Wstrząsy w kopalni. 1 górnik poszukiwany
Ratownicy poszukują 40-letniego górnika-elektryka, który został pod ziemią po porannym wstrząsie w kopalni "Rydułtowy-Anna". Czterech lekko rannych górników, którzy samodzielnie opuścili rejon wstrząsu, odwieziono już do szpitala.
Jak poinformowała PAP rzeczniczka Centralnej Stacji Ratownictwa Górniczego w Bytomiu (CSRG) Monika Konwerska, po porannym wstrząsie do akcji skierowano m.in. 10 zawodowych ratowników z CSRG wyposażonych w specjalistyczny sprzęt zawałowy, w tym urządzenia do lokalizacji ludzi w zawałach.
Dołączyli oni do kopalnianych zastępów ratowników, którzy po wstrząsie jako pierwsi rozpoczęli akcję, a także 10 ratowników z Okręgowej Stacji Ratownictwa Górniczego w Wodzisławiu. Ratownikom towarzyszą dwaj lekarze.
Według rzeczniczki Wyższego Urzędu Górniczego (WUG) Jolanty Talarczyk, wstrząs o sile odpowiadającej niecałym 3 stopniom w skali Richtera nastąpił o godz. 7.42 na poziomie 1000 metrów. Wstrząsowi towarzyszył zawał skał w chodniku przyścianowym na długości prawdopodobnie ok. 35 metrów.
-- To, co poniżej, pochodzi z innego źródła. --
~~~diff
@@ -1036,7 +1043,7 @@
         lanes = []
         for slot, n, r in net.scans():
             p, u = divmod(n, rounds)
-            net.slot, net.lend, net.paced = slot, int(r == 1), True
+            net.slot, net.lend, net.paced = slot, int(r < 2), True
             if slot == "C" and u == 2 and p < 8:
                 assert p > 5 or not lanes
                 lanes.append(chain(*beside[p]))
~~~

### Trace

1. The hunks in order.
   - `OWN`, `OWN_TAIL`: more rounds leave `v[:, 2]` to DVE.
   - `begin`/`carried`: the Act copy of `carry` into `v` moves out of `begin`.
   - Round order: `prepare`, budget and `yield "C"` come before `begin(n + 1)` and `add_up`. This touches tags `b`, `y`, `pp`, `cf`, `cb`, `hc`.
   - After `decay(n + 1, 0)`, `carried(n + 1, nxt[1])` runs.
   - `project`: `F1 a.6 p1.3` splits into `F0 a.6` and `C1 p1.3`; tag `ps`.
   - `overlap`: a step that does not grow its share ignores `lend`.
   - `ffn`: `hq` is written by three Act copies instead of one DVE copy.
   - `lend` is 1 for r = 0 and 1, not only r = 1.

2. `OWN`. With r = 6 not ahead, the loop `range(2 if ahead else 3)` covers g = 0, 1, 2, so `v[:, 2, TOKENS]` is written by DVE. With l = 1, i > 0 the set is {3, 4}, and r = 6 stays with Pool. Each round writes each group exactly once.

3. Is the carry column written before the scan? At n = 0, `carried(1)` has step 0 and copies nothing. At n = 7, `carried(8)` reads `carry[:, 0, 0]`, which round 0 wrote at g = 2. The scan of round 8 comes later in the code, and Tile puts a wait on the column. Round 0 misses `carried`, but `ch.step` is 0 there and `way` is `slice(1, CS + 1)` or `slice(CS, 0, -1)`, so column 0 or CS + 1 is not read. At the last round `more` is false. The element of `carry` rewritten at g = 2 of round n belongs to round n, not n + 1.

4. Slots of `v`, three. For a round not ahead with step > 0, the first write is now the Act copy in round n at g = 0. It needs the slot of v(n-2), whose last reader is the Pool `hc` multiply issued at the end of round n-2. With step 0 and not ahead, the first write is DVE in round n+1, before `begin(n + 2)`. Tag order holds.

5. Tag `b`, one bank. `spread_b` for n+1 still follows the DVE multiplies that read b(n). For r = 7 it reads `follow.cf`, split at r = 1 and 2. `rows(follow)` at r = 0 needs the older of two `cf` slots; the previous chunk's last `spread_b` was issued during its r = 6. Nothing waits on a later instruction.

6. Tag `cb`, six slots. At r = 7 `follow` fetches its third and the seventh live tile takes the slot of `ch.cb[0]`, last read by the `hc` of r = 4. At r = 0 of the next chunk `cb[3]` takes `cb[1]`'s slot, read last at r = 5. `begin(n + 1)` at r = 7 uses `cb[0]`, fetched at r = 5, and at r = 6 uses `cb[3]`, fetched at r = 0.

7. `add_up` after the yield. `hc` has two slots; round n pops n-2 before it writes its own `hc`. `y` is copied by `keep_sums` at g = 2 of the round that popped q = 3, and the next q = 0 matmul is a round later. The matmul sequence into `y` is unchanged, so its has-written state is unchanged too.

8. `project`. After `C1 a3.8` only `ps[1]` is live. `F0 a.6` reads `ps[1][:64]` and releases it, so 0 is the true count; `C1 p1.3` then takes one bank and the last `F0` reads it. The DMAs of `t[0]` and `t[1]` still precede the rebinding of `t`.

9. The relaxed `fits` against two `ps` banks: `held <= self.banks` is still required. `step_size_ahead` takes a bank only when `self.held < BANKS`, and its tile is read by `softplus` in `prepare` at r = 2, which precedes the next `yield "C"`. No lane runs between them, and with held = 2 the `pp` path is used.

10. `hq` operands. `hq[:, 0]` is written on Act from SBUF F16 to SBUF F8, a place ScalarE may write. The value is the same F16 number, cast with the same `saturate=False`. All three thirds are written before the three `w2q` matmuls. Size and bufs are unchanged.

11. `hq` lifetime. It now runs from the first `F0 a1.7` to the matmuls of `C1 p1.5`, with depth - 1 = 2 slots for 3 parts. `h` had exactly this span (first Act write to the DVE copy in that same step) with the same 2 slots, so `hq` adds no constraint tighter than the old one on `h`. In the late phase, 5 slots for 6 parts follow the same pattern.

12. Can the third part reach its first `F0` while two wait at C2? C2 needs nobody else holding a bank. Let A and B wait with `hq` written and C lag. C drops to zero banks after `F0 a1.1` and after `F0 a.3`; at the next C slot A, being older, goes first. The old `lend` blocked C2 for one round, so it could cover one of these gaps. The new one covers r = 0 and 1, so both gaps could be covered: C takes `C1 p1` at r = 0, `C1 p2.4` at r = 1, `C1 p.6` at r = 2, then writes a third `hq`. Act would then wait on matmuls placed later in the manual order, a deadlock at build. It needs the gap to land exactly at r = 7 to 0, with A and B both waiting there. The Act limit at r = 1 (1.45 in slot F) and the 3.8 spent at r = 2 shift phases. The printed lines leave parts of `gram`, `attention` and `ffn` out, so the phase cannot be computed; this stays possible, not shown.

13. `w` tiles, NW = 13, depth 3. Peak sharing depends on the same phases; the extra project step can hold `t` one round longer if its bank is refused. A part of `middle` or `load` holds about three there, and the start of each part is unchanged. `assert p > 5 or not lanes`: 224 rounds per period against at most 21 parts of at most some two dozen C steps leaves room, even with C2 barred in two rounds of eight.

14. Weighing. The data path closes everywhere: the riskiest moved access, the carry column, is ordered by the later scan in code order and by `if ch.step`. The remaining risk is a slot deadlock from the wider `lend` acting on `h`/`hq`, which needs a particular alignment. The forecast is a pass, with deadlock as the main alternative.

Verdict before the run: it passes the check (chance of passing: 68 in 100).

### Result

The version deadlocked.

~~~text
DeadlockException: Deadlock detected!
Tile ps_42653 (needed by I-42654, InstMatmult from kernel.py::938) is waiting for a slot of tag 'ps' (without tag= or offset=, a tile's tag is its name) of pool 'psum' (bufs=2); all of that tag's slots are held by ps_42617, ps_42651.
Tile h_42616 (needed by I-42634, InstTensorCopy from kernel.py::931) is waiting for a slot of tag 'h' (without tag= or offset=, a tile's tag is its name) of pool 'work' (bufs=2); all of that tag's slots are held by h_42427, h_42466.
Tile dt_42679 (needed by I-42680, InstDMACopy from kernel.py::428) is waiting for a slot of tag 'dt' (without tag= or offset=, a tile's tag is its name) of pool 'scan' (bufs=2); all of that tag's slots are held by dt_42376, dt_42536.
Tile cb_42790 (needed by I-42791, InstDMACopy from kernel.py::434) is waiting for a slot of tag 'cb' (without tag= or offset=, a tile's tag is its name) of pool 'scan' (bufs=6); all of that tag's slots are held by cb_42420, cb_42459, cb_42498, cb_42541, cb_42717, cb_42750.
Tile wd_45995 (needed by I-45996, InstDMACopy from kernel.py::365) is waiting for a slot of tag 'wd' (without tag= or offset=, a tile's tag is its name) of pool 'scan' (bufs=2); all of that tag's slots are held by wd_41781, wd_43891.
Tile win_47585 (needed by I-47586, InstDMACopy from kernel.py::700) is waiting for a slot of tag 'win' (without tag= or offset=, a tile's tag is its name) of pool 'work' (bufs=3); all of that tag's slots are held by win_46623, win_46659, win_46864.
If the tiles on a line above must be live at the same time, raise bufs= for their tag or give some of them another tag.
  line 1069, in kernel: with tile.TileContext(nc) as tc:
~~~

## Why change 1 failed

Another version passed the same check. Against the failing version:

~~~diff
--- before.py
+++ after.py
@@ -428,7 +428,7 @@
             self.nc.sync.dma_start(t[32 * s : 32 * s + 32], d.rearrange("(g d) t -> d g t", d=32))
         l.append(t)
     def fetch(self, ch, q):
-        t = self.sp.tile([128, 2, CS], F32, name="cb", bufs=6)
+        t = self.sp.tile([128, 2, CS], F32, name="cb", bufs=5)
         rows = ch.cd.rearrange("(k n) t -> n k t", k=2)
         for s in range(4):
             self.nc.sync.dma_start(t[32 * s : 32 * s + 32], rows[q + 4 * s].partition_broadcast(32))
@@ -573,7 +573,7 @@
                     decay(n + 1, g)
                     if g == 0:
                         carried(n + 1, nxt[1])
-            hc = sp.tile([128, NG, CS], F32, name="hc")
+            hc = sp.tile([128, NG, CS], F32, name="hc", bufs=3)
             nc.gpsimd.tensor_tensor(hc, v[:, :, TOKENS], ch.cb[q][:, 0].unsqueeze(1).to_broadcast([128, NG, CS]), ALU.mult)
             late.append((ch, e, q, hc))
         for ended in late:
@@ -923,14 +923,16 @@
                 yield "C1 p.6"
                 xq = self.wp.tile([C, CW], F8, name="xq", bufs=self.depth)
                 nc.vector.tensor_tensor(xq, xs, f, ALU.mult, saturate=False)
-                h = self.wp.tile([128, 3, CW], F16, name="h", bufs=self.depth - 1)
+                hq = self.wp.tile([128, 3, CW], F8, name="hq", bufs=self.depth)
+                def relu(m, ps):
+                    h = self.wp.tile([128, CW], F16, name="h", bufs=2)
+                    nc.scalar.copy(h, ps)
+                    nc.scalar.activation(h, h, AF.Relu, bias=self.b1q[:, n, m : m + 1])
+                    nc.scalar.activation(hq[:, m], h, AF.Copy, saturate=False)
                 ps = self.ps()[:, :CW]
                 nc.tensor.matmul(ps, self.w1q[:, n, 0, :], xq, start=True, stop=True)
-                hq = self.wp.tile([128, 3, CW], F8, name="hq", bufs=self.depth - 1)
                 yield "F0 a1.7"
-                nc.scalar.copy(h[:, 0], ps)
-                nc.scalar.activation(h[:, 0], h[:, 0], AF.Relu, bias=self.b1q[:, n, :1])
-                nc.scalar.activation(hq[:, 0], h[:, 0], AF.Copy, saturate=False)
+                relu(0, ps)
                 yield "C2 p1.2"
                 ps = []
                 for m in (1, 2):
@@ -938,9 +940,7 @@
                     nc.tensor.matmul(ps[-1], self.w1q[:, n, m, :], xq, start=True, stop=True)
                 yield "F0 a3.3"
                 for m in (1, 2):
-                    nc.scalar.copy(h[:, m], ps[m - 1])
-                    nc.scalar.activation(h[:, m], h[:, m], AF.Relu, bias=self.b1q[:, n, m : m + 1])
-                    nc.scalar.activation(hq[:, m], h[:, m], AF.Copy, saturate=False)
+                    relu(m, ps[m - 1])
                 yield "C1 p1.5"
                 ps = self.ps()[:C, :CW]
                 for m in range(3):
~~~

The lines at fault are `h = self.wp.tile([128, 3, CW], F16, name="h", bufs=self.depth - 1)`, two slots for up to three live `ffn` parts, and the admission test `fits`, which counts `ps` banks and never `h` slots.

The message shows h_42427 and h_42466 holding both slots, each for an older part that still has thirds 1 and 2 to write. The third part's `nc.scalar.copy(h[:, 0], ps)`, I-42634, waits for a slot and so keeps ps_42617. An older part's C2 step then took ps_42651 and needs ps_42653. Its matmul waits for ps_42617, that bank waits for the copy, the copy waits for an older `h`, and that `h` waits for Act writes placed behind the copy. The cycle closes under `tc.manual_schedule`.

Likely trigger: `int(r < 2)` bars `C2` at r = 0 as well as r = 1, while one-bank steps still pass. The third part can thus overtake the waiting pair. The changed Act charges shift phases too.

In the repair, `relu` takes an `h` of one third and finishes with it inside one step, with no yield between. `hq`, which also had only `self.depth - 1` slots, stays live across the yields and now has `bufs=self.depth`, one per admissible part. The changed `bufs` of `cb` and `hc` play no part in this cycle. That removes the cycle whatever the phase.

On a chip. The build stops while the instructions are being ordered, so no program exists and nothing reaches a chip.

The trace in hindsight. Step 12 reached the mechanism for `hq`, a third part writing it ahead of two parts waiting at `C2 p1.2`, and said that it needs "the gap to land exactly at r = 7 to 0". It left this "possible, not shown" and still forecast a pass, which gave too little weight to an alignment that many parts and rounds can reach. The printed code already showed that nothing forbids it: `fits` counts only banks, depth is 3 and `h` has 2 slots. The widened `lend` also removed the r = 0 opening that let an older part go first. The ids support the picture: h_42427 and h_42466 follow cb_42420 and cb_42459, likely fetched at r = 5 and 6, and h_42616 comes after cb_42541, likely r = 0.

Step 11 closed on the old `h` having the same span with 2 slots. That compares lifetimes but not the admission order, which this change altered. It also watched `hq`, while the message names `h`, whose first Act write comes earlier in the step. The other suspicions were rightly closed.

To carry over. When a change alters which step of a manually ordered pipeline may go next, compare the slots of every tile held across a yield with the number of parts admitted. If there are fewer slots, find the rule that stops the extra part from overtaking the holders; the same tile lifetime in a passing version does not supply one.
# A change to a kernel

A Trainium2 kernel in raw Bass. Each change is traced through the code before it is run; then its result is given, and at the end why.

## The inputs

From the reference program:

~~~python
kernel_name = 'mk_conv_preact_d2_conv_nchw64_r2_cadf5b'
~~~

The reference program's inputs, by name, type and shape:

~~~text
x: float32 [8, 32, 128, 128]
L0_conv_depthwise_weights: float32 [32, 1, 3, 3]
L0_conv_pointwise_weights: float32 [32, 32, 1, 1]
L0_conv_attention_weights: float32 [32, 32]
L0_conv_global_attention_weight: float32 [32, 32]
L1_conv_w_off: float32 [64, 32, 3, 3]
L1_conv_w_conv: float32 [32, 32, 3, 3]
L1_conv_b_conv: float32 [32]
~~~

Jak podaje Talarczyk, w zagrożonym obszarze, w rejonie pokładu 713/2, znajdowało się siedmiu górników. Sześciu z nich wycofało się o własnych siłach, czterech z nich z drobnymi obrażeniami przewieziono do miejscowego szpitala. Siódmy górnik, który - według domysłów ratowników - mógł znaleźć się w strefie zawału, jest poszukiwany.